Enquanto isso a tradição continuava a se enriquecer, tanto que nas pinturas tradicionais São Faustino e Jovita são representados vestidos de guerreiros. Em 1438, a cidade de Bréscia foi salva, da invasão das tropas do comandante milanês Nicolau Picinino, pelos dois santos que apareceram vestidos de guerreiros para lutar ao lado da população bresciana. No dia 10 de janeiro de 1439, o bispo de Bréscia escrevia ao amigo, bispo de Vicenza a narração desta tremenda invasão. Esta carta se encontra na Biblioteca de São Marco, no Vaticano.

Uma das maiores festas que acontece na Lombardia é a de São Faustino e Jovita, na Bréscia, quando a população reverencia seus Patronos no dia 15 de fevereiro, começando pela celebração litúrgica.

quinta-feira, 14 de fevereiro de 2013

São Maron


14/02 - São Maron, que tem seu dia comemorado em 14 de fevereiro, era um eremita que vivia perto do Rio Orontes em Cyrrhus, geralmente ao relento sem nenhum abrigo. Quando ele encontrou um templo pagão ele o dedicou a Deus e fez dele o seu Oratório.

Foi ordenado em 405 DC. Passava suas noites em preces.Tinha o dom da cura das doenças e dos vícios, assim centenas o procuravam para serem curados.

Diz a tradição que curava varias doenças apenas com sua benção e oração. Como São Maron curava todos os vícios multidões, iam até ele.

Fundou vários monastérios e treinou vários monges na Síria. Foi um amigo de São João Chrysóstomo.

São João Chrysostomo o chamava de “boca de ouro”. Chrysóstomo tornou-se Patriarca de Constantinopla em 397 e dedicou sua 36º Epistola a São Maron enquanto estava exilado em Cucussus, Armenia em torno de 405DC, e em suas cartas pedia a São Maron que orasse por ele.

Foi o conselheiro de São James de Cyr, o qual recebeu seu hábito das mãos de São Maron.

Os cristãos da Igreja do Líbano e da Síria são chamados de maronistas ( Igreja Maronita- um rito da Igreja Católica)e tem esse nome derivado de seu Monastério Bait-Marun e tomam São Maron como seu patriarca e padroeiro.

Faleceu em 435 de causas naturais, foi enterrado entre Apamea e Mesa onde um Mosteiro foi construído em volta de sua tumba. Seu túmulo tornou-se um local de peregrinação e vários milagres foram creditados a sua intercessão.

Em 1490 as relíquias de São Maron foram trasladadas para um lindo santuário na Catedral de Volperino em Foligno, ao lado de uma estátua do santo em prata.

quarta-feira, 13 de fevereiro de 2013

Santa Catarina de Ricci


13/02 - Pertencia à nobre família Ricci, em Itália, onde nasceu em 1522. Quando pequena, Catarina fez uma experiência com irmãs religiosas, mas com o passar do tempo saiu e voltou para casa sem perder a disciplina e o desejo da vida consagrada.

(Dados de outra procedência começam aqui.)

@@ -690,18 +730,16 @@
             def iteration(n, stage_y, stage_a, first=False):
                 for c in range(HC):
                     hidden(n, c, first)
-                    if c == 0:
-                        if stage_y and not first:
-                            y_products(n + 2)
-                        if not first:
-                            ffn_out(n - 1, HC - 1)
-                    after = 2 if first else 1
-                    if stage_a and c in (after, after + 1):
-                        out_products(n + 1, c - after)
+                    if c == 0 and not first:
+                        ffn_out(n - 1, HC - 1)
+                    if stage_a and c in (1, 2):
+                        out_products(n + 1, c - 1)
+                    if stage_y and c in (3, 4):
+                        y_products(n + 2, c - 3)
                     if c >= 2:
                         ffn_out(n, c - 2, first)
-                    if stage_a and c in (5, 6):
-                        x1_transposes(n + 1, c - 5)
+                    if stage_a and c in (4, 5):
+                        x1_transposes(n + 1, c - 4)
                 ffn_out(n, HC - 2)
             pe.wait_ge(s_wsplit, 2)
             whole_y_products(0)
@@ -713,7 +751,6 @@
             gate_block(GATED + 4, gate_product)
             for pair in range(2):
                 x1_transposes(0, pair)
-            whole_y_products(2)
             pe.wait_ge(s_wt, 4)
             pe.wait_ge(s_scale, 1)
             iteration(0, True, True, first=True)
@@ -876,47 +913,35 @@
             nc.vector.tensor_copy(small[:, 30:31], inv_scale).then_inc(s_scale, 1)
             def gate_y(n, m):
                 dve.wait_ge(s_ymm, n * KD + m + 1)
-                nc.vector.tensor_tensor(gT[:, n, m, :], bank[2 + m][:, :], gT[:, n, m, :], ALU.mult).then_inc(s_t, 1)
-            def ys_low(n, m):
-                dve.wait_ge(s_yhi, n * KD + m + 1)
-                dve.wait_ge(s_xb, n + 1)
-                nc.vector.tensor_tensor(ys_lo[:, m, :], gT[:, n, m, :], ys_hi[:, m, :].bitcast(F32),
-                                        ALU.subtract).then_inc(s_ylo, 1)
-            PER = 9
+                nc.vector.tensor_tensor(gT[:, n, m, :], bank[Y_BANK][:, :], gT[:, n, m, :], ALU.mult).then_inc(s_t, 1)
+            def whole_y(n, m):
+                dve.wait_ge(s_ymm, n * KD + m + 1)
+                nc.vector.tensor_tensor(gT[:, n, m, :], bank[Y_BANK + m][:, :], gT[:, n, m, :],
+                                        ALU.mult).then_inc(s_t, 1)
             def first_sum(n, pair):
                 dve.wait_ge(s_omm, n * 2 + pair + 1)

Apesar de ter tido muitas oportunidades, Catarina não quis casar-se, preferindo a vida totalmente entregue a Deus num convento Dominicano.

No convento, buscou viver a pura alegria, o sofrimento, a humildade e o desejo profundo de imitar Santa Catarina de Sena. O seu modelo de espiritualidade era pautado por Jesus Crucificado cuja paixão e morte contemplava de tal forma que alcançou a graça de comungar misticamente com o seu sofrimentos.

Os dons místicos de Santa Catarina em nada eram motivo de orgulho e a sua vida comunitária era tão encarnada no carisma que chegou a ser no convento mestra de noviças e depois, por quase quarenta e dois anos, superiora. Mulher santa, equilibrada e de espírito engenhoso, Santa Catarina de Ricci foi amiga de Santos homens e fecunda escritora que recomendava o domínio de si, a luta e a mortificação dos sentidos para se abrir a graça da alegria e paz. Recomendava a devoção à sagrada paixão e morte de Cristo,bem como a docilidade ao Espírito Santo para se chegar ao total abandono aos braços do Pai e à sua Vontade.